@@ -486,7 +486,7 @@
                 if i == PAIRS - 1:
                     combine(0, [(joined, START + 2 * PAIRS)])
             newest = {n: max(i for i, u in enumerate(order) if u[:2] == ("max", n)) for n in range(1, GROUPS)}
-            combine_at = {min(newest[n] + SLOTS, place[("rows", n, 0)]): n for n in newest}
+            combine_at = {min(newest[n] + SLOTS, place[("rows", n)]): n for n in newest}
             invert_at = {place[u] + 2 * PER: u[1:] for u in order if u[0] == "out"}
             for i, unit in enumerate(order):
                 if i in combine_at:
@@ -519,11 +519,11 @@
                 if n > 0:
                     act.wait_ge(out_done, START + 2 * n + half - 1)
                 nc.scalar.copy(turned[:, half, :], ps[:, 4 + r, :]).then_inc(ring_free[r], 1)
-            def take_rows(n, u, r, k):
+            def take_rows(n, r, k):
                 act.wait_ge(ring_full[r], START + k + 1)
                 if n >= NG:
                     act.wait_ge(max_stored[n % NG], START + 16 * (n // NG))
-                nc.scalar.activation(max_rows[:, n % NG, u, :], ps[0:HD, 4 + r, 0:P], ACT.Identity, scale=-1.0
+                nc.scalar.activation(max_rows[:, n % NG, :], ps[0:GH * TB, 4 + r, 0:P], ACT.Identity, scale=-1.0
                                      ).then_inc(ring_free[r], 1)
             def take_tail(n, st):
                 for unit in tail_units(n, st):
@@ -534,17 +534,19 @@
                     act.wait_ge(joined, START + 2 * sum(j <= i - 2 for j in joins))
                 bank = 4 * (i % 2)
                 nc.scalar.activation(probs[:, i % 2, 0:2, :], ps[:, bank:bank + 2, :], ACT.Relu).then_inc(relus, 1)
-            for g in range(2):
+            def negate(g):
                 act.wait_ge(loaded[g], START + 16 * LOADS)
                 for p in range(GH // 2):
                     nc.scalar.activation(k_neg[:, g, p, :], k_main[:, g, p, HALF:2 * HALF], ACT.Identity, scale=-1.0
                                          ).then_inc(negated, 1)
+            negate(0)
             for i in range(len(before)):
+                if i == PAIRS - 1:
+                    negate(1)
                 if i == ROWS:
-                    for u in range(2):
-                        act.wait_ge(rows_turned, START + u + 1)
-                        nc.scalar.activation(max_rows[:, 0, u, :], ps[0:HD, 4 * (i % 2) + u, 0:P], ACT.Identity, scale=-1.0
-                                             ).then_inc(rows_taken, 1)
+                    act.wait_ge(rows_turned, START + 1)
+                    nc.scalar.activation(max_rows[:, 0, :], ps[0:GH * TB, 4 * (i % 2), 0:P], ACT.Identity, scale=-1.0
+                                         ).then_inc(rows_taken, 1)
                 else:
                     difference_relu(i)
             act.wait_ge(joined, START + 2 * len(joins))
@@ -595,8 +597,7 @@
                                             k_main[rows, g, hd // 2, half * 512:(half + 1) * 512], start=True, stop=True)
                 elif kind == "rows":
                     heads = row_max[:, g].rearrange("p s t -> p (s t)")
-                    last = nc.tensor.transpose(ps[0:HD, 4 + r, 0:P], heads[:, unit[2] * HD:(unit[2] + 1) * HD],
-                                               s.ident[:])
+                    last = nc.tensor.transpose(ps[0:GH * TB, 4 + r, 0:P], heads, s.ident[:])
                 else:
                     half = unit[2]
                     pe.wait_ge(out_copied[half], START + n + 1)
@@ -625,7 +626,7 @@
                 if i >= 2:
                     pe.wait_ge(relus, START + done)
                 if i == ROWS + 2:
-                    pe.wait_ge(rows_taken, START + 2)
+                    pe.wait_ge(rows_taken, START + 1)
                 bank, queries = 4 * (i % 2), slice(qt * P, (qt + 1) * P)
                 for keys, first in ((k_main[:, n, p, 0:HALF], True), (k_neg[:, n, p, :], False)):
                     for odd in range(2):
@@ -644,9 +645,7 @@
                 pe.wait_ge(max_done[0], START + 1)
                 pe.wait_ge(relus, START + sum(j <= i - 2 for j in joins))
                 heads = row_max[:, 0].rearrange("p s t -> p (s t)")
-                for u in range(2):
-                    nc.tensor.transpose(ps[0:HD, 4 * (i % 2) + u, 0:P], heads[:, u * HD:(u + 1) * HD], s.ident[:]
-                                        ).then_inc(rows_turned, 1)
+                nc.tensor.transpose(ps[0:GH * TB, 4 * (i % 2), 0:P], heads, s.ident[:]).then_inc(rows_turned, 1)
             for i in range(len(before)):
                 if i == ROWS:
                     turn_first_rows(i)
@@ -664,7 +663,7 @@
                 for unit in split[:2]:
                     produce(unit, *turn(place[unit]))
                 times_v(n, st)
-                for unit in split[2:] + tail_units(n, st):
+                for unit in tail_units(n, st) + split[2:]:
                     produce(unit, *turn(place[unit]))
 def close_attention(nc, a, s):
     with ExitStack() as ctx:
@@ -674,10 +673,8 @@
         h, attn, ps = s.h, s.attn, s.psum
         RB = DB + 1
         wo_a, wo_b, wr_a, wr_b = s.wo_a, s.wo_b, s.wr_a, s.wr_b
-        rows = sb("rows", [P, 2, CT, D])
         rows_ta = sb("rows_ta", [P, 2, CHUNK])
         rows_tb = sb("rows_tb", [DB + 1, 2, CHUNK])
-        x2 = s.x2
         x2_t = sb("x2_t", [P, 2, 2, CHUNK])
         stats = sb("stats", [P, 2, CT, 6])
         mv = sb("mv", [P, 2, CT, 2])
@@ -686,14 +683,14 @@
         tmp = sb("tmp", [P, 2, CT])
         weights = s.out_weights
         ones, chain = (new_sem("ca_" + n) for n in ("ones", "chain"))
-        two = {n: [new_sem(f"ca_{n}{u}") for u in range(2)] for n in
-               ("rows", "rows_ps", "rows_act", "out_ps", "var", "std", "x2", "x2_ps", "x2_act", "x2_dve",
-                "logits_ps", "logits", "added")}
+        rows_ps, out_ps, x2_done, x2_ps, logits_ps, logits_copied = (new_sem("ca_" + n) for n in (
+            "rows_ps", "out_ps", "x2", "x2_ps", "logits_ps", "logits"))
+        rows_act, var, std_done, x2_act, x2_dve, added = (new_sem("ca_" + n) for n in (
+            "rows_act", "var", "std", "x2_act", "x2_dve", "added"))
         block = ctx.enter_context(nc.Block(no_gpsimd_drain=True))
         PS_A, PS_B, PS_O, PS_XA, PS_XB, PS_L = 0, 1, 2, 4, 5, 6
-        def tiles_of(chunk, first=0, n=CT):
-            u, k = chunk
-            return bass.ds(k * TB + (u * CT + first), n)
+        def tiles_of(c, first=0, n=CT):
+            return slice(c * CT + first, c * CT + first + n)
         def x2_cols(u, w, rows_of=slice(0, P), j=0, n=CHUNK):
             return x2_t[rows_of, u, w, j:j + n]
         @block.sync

++++++

Reproduce exactly the stretch of the material above that starts at the line with "x2_act, x2_dve, added" and ends at the line with "u, k = chunk", both included, and nothing else.

OUTPUT FOR THIS EXERCISE>
+        rows_act, var, std_done, x2_act, x2_dve, added = (new_sem("ca_" + n) for n in (
+            "rows_act", "var", "std", "x2_act", "x2_dve", "added"))
         block = ctx.enter_context(nc.Block(no_gpsimd_drain=True))
         PS_A, PS_B, PS_O, PS_XA, PS_XB, PS_L = 0, 1, 2, 4, 5, 6
-        def tiles_of(chunk, first=0, n=CT):
-            u, k = chunk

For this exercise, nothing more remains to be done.